OceanLotus has been active since 2013 and has launched attacks against media, research, and construction companies. Recently, the group targeted Apple macOS users in a hacking operation.
The group used a backdoor (identified as Backdoor.MacOS.OCEANLOTUS.F), which is an updated version of their previous backdoor, and now it includes new behavior and domain names.
- The backdoor spreads via an application bundled in a Zip archive. It uses an icon of a Word document file to disguise itself, in an attempt to look like a legitimate document file.
- Another method it uses to avoid detection is by adding special characters to its app bundle name. In addition, the application bundle contains two files: a shell script and a Word document.

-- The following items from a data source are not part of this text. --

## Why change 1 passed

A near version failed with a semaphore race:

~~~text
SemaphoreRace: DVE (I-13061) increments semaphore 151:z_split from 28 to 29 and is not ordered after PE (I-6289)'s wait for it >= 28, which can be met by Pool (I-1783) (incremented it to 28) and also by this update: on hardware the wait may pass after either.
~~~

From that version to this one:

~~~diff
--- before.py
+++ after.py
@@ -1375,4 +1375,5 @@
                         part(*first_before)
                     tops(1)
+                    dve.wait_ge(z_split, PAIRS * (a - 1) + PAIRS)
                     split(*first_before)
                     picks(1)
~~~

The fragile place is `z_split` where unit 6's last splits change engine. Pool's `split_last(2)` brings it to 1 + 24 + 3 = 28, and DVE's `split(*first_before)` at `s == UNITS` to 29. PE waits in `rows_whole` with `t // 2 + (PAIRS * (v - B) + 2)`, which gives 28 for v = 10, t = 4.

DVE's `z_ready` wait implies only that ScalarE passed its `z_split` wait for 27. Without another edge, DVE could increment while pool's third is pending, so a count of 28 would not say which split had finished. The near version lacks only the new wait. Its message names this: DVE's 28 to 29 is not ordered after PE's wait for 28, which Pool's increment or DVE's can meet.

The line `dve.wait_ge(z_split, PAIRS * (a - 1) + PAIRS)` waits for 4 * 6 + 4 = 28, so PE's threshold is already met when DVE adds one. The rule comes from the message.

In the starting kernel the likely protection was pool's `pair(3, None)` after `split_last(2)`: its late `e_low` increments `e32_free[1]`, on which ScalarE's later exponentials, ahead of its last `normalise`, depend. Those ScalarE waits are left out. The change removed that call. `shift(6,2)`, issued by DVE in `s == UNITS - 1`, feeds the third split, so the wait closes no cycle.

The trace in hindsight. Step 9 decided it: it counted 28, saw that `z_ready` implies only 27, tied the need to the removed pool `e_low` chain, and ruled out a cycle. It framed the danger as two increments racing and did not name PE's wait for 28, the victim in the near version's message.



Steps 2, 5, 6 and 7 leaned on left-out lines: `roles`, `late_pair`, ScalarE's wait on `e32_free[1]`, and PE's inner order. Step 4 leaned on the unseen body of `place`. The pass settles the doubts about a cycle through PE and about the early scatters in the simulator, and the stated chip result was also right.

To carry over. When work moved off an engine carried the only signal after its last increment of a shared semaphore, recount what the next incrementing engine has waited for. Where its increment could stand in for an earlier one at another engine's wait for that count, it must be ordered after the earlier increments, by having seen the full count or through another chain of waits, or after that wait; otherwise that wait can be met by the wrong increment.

- Once the app is executed, the backdoor launches a second-stage payload that drops a third-stage payload before erasing itself. The third-stage payload uses custom encryption.
Other recent incidents
OceanLotus (aka APT32) has been very active for almost a year and several new revelations have been made by various research agencies in the past few weeks.
- A few weeks ago, the group was found targeting Vietnamese expatriates in Germany using tactics such as spear-phishing, watering holes, and others.
- The APT actor has been associated with a series of fake news websites and Facebook pages targeting victims with malicious software for the past year.
Threat actors are actively updating their older malware with new features and improving persistence capabilities. Thus, experts recommend macOS users to avoid clicking on links or downloading attachments from emails from unknown sources. In addition, regular patching of software and applications is suggested.